Updated

The deadly crash off a seaplane shortly after takeoff was apparently caused by the right wing breaking off the fuselage, investigators said late Tuesday. It was unclear why the wing detached during flight.

The announcement came after salvage crews began raising the wreckage of a seaplane in hopes of finding out why the aircraft burst into flames and plunged into the ocean within sight of the beach. All 20 people aboard were killed.

The 1940s-era propeller-driven plane went down Monday just after takeoff from Miami for the Bahamas.

Mark Rosenker, acting chairman of the National Transportation Safety Board, told reporters about the wing separation late Tuesday.

"Unfortunately, we have a way to go until we find a cause of this accident," he said.

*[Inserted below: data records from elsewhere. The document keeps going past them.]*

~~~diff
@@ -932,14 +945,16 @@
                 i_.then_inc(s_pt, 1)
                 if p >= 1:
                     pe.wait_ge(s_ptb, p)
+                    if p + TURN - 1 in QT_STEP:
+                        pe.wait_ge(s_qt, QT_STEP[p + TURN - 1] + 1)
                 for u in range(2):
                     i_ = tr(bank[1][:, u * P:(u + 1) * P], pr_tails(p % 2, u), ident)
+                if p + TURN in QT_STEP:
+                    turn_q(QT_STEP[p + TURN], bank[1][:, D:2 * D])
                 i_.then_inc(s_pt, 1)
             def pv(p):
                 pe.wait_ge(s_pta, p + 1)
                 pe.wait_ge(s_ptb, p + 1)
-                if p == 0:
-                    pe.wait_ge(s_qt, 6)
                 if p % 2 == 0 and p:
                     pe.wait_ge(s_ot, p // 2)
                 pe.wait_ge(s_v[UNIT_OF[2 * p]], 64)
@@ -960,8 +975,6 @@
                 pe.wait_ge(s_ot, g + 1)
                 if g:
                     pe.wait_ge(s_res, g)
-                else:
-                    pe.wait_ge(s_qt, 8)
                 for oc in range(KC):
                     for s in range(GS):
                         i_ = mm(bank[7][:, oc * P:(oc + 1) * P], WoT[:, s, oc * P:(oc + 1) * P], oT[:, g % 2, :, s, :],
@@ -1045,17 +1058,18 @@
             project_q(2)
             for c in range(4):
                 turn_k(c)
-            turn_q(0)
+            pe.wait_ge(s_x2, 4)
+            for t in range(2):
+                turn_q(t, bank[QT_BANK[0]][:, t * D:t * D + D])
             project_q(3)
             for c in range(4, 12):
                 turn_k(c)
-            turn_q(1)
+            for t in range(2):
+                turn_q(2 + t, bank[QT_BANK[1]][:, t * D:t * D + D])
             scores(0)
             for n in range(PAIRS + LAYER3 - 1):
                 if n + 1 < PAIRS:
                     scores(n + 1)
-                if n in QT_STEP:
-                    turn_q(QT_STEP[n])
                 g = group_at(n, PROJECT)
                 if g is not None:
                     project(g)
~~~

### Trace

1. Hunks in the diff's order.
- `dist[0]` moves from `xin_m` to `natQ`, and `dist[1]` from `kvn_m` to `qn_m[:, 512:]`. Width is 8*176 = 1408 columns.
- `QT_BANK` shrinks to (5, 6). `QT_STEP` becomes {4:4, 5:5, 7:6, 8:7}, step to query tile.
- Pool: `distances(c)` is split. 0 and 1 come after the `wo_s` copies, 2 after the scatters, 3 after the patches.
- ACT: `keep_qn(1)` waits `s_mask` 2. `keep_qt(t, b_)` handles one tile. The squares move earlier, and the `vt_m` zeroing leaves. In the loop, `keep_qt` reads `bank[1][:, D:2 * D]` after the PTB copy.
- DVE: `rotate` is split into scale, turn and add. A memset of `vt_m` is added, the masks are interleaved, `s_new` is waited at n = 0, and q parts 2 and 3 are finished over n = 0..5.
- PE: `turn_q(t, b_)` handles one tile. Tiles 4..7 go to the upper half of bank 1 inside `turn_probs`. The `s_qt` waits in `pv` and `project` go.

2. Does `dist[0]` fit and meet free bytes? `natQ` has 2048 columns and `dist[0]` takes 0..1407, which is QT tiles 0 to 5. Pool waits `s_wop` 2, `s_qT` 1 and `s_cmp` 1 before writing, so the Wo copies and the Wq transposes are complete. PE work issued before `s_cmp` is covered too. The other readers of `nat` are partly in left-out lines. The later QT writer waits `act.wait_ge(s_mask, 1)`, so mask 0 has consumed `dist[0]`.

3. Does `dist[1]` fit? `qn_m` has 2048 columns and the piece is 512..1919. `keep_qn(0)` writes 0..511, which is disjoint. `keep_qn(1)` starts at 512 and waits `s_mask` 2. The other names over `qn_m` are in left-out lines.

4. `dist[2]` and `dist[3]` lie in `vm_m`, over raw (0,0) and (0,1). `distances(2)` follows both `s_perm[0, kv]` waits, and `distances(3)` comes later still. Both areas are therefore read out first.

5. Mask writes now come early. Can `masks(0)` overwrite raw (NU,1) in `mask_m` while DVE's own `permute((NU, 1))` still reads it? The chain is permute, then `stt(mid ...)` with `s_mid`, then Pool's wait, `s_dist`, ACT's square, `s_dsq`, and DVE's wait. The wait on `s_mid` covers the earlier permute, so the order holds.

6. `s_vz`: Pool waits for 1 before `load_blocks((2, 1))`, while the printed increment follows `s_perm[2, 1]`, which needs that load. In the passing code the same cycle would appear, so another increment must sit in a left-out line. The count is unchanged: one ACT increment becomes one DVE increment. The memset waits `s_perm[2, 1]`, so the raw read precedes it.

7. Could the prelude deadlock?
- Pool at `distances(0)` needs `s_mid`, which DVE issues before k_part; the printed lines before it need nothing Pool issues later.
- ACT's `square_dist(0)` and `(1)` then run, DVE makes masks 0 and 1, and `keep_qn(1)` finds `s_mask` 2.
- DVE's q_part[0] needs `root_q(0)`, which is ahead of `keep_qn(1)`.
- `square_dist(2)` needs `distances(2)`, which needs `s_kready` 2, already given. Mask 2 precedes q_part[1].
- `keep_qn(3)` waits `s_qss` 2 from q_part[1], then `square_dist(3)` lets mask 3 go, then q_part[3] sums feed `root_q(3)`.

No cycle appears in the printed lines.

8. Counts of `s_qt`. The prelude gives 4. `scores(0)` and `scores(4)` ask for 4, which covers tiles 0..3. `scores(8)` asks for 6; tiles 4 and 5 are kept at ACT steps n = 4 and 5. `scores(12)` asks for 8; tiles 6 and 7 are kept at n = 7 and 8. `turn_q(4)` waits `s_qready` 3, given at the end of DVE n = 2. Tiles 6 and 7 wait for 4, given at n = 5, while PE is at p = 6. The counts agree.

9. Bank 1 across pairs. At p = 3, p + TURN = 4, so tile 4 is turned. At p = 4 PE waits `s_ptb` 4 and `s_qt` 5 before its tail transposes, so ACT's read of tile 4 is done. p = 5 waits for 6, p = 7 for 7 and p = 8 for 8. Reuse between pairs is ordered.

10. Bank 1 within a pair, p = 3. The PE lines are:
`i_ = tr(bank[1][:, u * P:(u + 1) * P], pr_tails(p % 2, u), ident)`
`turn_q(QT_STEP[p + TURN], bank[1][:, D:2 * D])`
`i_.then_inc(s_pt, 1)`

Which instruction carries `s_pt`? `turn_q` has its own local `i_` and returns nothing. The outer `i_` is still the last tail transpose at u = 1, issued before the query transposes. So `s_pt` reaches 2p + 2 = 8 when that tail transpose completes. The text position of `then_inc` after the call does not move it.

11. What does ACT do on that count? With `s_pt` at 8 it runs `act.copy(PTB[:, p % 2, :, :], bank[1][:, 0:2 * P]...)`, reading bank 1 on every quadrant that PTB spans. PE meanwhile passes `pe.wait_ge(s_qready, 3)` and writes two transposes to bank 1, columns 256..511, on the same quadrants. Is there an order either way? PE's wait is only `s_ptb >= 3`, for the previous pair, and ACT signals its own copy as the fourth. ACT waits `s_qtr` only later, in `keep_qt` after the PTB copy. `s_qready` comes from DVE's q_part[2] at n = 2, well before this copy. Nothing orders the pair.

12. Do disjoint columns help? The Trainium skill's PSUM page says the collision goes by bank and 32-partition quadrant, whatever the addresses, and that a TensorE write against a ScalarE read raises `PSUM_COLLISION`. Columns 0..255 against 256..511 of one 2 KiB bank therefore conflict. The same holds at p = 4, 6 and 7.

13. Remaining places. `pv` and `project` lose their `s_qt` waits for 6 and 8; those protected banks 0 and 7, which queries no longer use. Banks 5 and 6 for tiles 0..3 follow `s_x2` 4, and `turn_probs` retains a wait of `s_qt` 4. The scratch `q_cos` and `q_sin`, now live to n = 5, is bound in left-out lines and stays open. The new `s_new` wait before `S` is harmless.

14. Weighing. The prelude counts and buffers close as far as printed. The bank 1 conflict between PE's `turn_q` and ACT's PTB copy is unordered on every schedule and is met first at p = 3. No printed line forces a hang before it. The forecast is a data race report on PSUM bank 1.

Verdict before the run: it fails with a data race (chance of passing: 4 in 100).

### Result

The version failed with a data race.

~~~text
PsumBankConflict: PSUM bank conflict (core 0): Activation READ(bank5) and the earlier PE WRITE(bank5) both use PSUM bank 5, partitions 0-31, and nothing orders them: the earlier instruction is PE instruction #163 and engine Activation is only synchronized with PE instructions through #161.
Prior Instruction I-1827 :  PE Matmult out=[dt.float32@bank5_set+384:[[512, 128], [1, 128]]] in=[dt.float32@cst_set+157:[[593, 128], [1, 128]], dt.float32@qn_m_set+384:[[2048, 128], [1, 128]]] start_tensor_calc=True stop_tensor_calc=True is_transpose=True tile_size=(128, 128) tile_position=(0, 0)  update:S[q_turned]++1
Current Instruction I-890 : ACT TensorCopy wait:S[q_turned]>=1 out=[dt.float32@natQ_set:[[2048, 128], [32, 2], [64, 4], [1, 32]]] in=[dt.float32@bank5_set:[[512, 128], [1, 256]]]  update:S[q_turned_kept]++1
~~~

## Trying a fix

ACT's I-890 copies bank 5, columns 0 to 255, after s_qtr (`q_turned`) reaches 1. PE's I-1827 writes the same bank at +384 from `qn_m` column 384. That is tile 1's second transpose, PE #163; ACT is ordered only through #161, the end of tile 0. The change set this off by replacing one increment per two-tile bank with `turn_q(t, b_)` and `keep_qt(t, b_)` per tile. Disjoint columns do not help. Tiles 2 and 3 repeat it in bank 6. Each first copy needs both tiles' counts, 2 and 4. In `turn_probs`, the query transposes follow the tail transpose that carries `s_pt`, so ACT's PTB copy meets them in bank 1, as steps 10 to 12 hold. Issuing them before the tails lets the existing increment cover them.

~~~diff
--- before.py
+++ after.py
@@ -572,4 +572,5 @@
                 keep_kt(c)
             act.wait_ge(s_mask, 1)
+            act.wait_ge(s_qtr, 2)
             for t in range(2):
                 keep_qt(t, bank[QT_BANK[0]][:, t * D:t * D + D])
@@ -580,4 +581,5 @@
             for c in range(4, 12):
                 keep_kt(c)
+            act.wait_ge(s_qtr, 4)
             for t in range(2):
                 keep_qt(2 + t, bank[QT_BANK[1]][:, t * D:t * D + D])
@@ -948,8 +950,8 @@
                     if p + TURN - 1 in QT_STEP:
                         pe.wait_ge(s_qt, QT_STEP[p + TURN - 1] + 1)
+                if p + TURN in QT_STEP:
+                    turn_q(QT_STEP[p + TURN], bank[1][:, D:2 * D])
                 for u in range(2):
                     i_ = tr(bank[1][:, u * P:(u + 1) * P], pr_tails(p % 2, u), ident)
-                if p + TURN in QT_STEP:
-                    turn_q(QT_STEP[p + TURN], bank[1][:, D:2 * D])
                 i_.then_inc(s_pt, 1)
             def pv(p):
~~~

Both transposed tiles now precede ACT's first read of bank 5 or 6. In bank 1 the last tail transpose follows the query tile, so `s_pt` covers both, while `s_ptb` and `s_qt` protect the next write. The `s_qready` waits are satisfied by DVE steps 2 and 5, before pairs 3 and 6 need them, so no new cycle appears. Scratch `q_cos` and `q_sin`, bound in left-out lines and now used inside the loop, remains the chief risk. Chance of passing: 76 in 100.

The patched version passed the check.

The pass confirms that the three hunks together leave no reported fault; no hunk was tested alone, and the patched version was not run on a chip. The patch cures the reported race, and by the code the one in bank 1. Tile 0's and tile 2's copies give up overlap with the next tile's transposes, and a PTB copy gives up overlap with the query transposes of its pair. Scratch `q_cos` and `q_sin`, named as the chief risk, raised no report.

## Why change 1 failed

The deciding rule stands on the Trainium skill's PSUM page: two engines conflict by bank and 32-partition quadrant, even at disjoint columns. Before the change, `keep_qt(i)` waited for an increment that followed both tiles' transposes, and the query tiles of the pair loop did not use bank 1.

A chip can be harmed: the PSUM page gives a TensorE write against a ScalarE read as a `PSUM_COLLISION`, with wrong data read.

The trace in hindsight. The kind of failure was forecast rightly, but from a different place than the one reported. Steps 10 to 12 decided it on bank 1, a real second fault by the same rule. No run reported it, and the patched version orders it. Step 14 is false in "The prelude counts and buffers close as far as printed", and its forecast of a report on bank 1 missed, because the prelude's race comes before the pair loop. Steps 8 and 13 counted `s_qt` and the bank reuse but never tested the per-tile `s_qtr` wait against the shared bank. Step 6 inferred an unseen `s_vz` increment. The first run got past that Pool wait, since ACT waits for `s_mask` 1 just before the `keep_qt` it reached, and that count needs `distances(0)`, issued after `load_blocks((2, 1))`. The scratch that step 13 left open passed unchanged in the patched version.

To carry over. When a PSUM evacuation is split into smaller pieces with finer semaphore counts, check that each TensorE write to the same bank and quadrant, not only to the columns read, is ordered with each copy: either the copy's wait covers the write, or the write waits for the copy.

After divers searched the wreckage 35 feet underwater, a salvage crane on a barge raised a wing from the aircraft Tuesday afternoon. The rest won't be raised until Wednesday, Coast Guard spokesman Dana Warr said.

Mark Rosenker, acting chairman of the National Transportation Safety Board, said raising the plane was a delicate operation because moving it too quickly could cause it to break under the weight of the water. He said most of the answers in the investigation would come from examining the wreckage.

Investigators were still trying to find the cockpit voice recorder, which might have captured any noises or the last words of the pilots. But the main portion of the recorder was in the tail, which Rosenker said was difficult to reach because the plane was mangled.

Eighteen passengers — including three infants — and two crew members were on the Chalk's Ocean Airways flight. At least 11 of the victims were returning home to the island of Bimini, many of them after Christmas shopping jaunts. Weeping islanders went house to house Tuesday to grieve.

"There is not one house, not one family that has been untouched by this tragedy," said Lloyd Edgecombe, a real estate agent and local government council member on Bimini, an island of 1,600 residents.

One of the victims, Sergio Danguillecourt, was a member of the board of directors of Bacardi Ltd. and a great-great-grandson of the rum distiller's co-founder, Don Facundo Bacardi, the company said.

The plane was a twin-engine Grumman G-73T Turbine Mallard. It previously had few major reported incidents, and no passengers or crew were injured in any of them, according to the Federal Aviation Administration.

Rosenker said NTSB investigators were at the airline's office to get maintenance and flight records. Chalk's owner Jim Confalone and general manager Roger Nair did not immediately return calls for comment.

Rosenker urged witnesses with amateur video or photographs of the crash to come forward. He said investigators were helped by accounts of the crash from tipsters and an amateur video obtained by a cable news network that showed the main part of the aircraft slamming into the water, followed by a flaming object that was trailing thick black smoke.